Karachi, June 17, 2025 — The Sindh government has proposed several revisions to service descriptions and rates of Sindh Sales Tax (SST) as part of the Finance Bill 2025, including a significant increase in tax on freight services.
These changes, applicable from the fiscal year 2025–26, reflect the province’s broader agenda of refining tax categories and ensuring greater alignment with international classification systems.
One of the key highlights of the Finance Bill is the revision in sales tax rates for freight services. The tax applicable to freight forwarding agents and services related to the issuance of bills of lading has been enhanced from a fixed amount of Rs 500 to Rs 1,000, marking a substantial rise. This move aims to increase revenue from the growing logistics and transportation sector in Sindh.

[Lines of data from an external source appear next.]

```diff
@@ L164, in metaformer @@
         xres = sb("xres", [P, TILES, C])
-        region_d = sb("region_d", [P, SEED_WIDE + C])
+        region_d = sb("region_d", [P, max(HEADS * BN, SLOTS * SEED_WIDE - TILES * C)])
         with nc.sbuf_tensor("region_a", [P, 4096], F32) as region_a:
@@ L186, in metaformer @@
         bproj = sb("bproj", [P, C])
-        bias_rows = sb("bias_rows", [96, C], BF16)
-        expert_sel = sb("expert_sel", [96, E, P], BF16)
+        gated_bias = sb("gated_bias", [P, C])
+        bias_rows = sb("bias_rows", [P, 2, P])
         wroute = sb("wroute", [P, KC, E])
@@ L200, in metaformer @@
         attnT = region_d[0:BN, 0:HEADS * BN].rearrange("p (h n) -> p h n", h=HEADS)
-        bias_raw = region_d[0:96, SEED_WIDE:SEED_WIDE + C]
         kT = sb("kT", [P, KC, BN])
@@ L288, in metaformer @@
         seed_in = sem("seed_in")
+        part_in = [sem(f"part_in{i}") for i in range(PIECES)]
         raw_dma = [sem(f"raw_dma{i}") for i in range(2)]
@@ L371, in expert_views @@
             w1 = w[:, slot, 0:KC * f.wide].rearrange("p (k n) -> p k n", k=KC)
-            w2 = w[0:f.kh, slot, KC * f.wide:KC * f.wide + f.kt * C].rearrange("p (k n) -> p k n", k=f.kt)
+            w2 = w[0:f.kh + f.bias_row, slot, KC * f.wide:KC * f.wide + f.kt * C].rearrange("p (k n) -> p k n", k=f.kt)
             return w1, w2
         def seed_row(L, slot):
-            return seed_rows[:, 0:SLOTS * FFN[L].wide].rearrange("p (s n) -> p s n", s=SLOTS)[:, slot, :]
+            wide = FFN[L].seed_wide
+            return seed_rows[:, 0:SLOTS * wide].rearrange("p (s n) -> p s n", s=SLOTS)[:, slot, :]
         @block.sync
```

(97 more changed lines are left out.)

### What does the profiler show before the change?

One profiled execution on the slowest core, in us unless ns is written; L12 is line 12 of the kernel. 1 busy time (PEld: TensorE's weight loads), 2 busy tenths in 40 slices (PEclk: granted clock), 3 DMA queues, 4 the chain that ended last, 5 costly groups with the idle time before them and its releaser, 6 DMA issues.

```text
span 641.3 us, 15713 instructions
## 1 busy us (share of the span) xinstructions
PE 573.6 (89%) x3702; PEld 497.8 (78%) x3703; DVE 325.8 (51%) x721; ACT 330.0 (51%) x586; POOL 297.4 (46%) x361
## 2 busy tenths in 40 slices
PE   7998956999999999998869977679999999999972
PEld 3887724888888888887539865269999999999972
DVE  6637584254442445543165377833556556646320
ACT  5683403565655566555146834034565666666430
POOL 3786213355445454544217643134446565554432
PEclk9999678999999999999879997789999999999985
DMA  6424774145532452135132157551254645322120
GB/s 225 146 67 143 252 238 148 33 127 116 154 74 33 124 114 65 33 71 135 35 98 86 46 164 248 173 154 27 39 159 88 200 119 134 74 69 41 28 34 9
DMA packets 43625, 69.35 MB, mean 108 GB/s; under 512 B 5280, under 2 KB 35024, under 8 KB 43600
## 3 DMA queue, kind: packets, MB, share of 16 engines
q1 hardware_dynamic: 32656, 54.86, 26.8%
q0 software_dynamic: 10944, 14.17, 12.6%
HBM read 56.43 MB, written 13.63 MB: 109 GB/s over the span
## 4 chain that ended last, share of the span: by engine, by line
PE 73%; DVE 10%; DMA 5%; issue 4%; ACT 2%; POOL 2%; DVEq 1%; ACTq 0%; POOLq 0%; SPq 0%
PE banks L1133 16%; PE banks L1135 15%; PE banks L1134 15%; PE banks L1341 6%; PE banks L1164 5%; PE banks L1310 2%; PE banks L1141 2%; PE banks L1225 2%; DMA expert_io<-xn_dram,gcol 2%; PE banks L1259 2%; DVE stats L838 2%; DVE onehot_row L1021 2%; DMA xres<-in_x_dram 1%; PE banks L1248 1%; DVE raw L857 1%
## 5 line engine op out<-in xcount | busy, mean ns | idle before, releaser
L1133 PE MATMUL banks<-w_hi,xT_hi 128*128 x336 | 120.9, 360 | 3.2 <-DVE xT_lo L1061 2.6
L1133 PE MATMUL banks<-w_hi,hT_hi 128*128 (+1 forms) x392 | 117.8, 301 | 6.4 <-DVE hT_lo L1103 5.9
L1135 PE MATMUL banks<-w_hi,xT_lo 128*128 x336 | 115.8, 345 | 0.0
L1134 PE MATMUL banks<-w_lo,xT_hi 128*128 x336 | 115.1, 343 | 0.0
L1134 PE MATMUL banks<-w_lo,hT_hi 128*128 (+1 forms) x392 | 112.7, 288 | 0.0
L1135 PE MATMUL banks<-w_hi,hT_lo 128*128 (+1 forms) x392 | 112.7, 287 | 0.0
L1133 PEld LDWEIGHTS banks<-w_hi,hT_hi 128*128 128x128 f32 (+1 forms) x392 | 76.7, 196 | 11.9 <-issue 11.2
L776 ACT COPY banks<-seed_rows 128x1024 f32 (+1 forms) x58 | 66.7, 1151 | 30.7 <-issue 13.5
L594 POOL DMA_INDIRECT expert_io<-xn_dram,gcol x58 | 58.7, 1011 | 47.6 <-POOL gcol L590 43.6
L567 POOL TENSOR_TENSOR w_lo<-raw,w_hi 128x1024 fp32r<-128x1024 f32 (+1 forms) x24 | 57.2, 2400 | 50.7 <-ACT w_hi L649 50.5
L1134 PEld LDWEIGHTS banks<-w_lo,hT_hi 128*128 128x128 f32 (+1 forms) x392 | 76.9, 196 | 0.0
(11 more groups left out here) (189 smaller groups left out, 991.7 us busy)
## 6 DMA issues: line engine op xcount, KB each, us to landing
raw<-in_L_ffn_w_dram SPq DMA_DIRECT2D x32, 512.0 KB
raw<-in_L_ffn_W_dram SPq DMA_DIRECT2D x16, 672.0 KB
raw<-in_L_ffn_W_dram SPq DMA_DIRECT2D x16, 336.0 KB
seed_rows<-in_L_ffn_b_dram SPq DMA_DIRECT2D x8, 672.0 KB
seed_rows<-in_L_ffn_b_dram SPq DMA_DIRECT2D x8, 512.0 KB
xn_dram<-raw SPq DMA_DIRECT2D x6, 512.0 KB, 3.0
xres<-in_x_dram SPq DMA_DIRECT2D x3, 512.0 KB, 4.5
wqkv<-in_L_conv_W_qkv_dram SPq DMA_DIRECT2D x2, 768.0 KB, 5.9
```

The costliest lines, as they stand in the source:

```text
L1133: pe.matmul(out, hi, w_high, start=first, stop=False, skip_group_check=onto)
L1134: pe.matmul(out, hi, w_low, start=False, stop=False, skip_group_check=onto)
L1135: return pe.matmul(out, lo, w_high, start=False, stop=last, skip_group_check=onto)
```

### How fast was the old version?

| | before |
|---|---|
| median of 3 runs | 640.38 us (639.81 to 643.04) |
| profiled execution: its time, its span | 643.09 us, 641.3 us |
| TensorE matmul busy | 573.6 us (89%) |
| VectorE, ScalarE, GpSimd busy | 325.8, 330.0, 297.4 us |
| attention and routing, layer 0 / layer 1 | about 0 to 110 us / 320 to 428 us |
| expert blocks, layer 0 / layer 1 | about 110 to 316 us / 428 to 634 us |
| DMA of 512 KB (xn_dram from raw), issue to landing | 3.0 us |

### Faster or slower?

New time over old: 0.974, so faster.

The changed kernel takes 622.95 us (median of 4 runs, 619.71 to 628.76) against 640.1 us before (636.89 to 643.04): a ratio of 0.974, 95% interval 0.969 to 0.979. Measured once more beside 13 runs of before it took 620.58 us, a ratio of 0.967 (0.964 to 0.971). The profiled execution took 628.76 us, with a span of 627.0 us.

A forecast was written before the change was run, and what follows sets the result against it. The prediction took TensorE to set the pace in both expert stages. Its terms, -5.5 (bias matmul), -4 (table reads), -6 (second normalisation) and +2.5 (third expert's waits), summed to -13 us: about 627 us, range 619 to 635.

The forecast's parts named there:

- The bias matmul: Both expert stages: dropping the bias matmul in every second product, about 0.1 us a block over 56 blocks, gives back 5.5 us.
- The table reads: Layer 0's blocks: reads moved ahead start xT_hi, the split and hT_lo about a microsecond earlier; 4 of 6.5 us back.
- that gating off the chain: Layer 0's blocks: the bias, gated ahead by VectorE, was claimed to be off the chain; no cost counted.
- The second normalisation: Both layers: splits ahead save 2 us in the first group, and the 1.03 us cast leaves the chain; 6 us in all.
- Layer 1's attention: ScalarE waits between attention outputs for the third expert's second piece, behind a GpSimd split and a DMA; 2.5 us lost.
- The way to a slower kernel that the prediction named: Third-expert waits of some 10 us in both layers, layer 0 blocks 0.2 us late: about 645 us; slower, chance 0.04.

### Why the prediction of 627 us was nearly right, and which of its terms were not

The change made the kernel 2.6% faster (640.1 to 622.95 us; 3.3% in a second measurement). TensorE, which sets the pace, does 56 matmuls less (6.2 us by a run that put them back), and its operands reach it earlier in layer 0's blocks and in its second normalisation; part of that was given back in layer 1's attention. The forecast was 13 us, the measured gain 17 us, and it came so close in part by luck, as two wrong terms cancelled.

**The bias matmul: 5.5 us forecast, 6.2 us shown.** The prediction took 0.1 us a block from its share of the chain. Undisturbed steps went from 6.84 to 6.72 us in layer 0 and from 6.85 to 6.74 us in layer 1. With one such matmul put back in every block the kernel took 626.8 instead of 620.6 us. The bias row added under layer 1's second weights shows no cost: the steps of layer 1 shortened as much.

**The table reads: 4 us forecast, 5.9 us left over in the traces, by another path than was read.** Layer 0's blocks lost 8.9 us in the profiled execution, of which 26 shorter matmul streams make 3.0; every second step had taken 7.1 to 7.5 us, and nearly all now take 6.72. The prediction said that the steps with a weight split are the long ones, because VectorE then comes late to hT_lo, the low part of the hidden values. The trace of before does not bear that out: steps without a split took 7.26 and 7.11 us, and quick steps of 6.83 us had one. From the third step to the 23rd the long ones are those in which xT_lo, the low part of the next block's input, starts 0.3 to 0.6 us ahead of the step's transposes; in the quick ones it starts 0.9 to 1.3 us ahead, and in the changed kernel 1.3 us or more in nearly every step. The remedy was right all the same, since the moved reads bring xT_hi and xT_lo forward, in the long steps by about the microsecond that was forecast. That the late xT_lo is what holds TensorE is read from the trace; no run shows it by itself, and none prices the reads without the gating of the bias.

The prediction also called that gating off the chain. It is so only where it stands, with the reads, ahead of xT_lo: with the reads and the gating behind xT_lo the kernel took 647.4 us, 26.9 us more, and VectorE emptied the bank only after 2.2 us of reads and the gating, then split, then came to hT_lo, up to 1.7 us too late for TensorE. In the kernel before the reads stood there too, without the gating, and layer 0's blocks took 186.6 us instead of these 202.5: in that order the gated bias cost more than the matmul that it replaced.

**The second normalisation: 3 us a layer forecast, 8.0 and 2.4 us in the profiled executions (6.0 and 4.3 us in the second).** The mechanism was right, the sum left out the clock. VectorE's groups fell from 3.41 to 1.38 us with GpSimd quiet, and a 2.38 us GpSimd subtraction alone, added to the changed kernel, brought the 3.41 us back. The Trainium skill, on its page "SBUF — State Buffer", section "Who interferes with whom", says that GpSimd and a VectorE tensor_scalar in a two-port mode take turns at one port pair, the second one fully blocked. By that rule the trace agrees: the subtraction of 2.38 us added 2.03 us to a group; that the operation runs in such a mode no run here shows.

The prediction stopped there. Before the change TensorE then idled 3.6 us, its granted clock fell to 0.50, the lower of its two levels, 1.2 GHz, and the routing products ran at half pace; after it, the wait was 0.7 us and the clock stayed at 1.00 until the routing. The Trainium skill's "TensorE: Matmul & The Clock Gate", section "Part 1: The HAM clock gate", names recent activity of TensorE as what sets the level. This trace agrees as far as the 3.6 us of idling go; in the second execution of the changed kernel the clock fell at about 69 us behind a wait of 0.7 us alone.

In contrast, a wide range of other services have seen reductions in their respective SST rates, which the government argues will support business recovery and boost service sector growth. For instance, the rates for wholesale trade services such as auctioneers and automobile dealers have been reduced from 10% to 8%. Similarly, rental services for passenger vehicles and buses, previously taxed at 10%, will now be taxed at 8%.
Motor vehicle insurance services will benefit from the most dramatic drop, with rates slashed from 15% to just 5%. Licensing services for intellectual property, trademarks, and franchises—excluding certain CPC-coded services—will now be taxed at 8% instead of the earlier 10%.
Services such as security provision, cleaning, cable broadcasting, photography, and beauty care have also received rate cuts ranging from 10–15% down to 8%, which is expected to provide relief to both consumers and small service providers.
Healthcare services, particularly cosmetic and plastic surgeries, have also seen a tax cut, with rates falling from 15% to 3%. Sports and recreational facilities, beauty clinics, and real estate service providers will also benefit from similar reductions.
By rationalizing the sales tax rates and standardizing service definitions, the Sindh government seeks to broaden the tax base while encouraging compliance. These strategic changes outlined in the Finance Bill 2025 signal a more nuanced approach to tax policy, balancing revenue generation with sectoral support.